Costa Rican director (born 1990)

Hernán Jiménez (born 1980) is a Costa Rican film director, screenwriter, actor and stand-up comedian.

==Early life and education==
Jiménez was born in San José, Costa Rica. and left the country when he was 16 to attend Pearson College UWC in British Columbia, Canada. Jiménez earned a BFA in film from San Francisco Art Institute and an MFA in screenwriting and directing at Columbia University. He trained as an actor at the National Theatre School of Canada in Montreal.

==Career==

===Stand-up comedy===
Jiménez started out as a stand-up comedian in Costa Rica. He consistently performs sold-out shows at venues across Costa Rica, and has written and starred in five stand-up comedy television specials since 2012, including, "Se despichó Tere", which shattered attendance records locally and sold over 80,000 tickets. In 2024 he launched his new stand up special "Gato x Liebre", which once again topped attendance records and was later recorded at the iconic Teatro Melico Salazar in San José.

===Filmmaking===
Jiménez's debut feature, A ojos cerrados, premiered in Costa Rica in 2010. The film is about a successful young executive who must choose between honoring her grandmother and an important work project.

With money made from his first film and his stand-up comedy act, Jimenez funded his second feature, El regreso (The Return). Jiménez wrote and directed the film and starred as Antonio, who after a decade living in New York City returns to Costa Rica for a visit and is confronted with his past. It won Best International Feature Film at the 2011 HBO New York International Latino Film Festival, and premiered theatrically in Costa Rica in September 2011.

His follow-up, the romantic comedy Entonces nosotros (About Us), stars Jiménez as Diego, who is trying to salvage his relationship with his longtime girlfriend Sofia (Noelia Castaño). It premiered at IFF Panama in April 2016 and in theaters in Costa Rica in May 2016. It had the second-best opening weekend for a local film in the history of Costa Rican cinema.
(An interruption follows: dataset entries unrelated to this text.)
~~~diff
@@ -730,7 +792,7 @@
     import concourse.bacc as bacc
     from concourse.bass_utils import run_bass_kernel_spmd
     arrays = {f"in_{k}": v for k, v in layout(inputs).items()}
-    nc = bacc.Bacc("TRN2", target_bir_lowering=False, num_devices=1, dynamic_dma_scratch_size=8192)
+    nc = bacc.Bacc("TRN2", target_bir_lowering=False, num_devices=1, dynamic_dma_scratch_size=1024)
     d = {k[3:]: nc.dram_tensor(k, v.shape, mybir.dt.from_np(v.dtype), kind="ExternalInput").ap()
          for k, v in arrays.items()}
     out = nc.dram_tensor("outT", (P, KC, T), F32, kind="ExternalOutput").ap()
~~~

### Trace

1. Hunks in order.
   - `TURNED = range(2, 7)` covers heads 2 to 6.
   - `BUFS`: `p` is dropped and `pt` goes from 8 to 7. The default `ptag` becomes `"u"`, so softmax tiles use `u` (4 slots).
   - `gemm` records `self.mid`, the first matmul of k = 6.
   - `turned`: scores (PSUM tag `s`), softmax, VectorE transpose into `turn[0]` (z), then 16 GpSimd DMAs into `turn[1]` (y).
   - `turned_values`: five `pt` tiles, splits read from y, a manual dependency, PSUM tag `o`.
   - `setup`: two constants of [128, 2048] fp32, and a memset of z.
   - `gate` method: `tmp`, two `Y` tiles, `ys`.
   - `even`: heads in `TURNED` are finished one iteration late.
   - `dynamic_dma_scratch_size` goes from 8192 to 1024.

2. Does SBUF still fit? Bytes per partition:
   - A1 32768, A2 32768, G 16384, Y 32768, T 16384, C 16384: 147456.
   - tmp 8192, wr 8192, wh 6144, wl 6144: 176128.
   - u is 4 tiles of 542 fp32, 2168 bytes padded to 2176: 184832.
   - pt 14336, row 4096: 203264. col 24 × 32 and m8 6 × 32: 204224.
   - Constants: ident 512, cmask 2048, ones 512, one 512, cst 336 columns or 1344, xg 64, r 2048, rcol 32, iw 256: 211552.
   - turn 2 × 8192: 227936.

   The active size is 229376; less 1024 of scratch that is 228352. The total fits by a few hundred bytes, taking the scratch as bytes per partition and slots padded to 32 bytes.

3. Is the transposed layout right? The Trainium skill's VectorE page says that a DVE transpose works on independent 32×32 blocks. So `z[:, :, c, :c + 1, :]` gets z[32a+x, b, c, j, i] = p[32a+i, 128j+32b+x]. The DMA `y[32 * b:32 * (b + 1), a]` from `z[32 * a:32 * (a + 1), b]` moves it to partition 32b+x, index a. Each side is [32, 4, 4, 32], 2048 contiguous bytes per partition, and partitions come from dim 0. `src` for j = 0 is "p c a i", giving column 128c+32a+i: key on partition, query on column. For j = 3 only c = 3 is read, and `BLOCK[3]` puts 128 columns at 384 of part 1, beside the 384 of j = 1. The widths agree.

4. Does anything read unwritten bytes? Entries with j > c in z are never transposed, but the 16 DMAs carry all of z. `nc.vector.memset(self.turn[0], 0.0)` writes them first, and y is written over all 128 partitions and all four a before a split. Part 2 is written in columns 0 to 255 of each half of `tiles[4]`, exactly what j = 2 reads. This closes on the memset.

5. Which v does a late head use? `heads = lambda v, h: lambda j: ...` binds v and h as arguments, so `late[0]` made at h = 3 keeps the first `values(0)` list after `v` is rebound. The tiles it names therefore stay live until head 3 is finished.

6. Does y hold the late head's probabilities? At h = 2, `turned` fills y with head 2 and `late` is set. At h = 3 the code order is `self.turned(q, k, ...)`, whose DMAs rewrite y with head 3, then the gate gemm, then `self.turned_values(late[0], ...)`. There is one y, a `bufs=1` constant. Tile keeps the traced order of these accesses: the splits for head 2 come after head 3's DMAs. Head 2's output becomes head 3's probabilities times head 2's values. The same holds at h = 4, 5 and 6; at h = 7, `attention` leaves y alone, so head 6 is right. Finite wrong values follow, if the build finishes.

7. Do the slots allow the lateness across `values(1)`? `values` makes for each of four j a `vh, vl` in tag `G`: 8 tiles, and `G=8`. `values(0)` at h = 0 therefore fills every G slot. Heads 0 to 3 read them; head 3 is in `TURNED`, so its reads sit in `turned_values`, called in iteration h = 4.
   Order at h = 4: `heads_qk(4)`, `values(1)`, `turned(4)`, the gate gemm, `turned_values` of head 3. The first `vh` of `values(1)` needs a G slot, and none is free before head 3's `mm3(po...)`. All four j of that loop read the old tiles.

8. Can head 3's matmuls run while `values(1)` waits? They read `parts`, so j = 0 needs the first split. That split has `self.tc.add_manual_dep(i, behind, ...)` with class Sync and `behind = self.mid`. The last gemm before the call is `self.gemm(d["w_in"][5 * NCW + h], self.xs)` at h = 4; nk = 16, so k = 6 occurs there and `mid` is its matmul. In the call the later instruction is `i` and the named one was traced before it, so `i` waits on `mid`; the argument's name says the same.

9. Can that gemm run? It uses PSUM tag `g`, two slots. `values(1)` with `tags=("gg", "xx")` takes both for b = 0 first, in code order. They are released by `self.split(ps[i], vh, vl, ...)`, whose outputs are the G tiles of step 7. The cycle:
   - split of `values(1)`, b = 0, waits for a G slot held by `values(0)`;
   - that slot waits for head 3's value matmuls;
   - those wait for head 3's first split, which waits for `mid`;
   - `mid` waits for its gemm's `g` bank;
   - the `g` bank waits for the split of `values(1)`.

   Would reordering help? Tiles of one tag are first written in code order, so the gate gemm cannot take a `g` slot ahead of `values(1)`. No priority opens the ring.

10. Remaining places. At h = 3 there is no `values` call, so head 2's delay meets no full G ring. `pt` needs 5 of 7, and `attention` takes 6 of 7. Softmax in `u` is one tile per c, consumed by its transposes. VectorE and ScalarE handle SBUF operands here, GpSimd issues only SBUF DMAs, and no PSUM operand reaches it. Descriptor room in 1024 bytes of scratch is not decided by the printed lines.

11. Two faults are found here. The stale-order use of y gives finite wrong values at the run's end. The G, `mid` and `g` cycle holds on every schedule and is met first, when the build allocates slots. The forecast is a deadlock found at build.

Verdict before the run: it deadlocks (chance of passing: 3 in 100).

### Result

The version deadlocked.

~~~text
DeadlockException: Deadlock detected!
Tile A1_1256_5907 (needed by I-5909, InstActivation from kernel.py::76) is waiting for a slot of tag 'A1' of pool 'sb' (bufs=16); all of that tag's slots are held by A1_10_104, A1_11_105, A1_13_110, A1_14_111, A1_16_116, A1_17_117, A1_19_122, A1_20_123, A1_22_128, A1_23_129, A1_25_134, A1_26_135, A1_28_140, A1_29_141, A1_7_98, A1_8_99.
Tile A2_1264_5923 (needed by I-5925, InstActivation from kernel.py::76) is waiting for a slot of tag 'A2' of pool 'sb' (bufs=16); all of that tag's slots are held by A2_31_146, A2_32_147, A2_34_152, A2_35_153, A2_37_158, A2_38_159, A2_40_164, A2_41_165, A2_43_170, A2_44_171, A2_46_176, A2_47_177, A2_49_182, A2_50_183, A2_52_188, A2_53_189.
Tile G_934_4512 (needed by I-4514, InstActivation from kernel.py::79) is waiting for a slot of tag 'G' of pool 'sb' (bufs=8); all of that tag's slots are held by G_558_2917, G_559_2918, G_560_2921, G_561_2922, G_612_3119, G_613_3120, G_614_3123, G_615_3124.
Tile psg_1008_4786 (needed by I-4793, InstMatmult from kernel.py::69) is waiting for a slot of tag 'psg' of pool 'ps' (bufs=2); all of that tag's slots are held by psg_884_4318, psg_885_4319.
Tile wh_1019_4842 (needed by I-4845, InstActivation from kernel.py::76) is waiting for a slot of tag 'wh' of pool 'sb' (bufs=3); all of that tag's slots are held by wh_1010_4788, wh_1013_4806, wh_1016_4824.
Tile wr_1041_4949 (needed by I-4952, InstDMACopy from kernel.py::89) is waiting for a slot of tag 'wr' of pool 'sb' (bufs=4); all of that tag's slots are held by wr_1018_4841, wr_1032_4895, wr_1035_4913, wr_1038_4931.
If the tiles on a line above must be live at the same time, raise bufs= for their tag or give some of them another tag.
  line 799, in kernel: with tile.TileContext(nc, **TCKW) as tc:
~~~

In October 2016, the film was selected to be the Costa Rican entry for Best Foreign Language Film at the 89th Academy Awards.

In 2017, Jiménez wrote and directed his feature film and English language debut Elsewhere, starring Parker Posey, Aden Young, Ken Jeong, Beau Bridges, Jacki Weaver and Jackie Tohn. The film was shot near Vancouver, British Columbia and premiered on January 24, 2020.

He co-wrote the biopic A Million Miles Away for Amazon Studios, based on the life of NASA astronaut José Hernández, starring Michael Peña. The project was directed by Alejandra Márquez Abella and produced by Mark Ciardi.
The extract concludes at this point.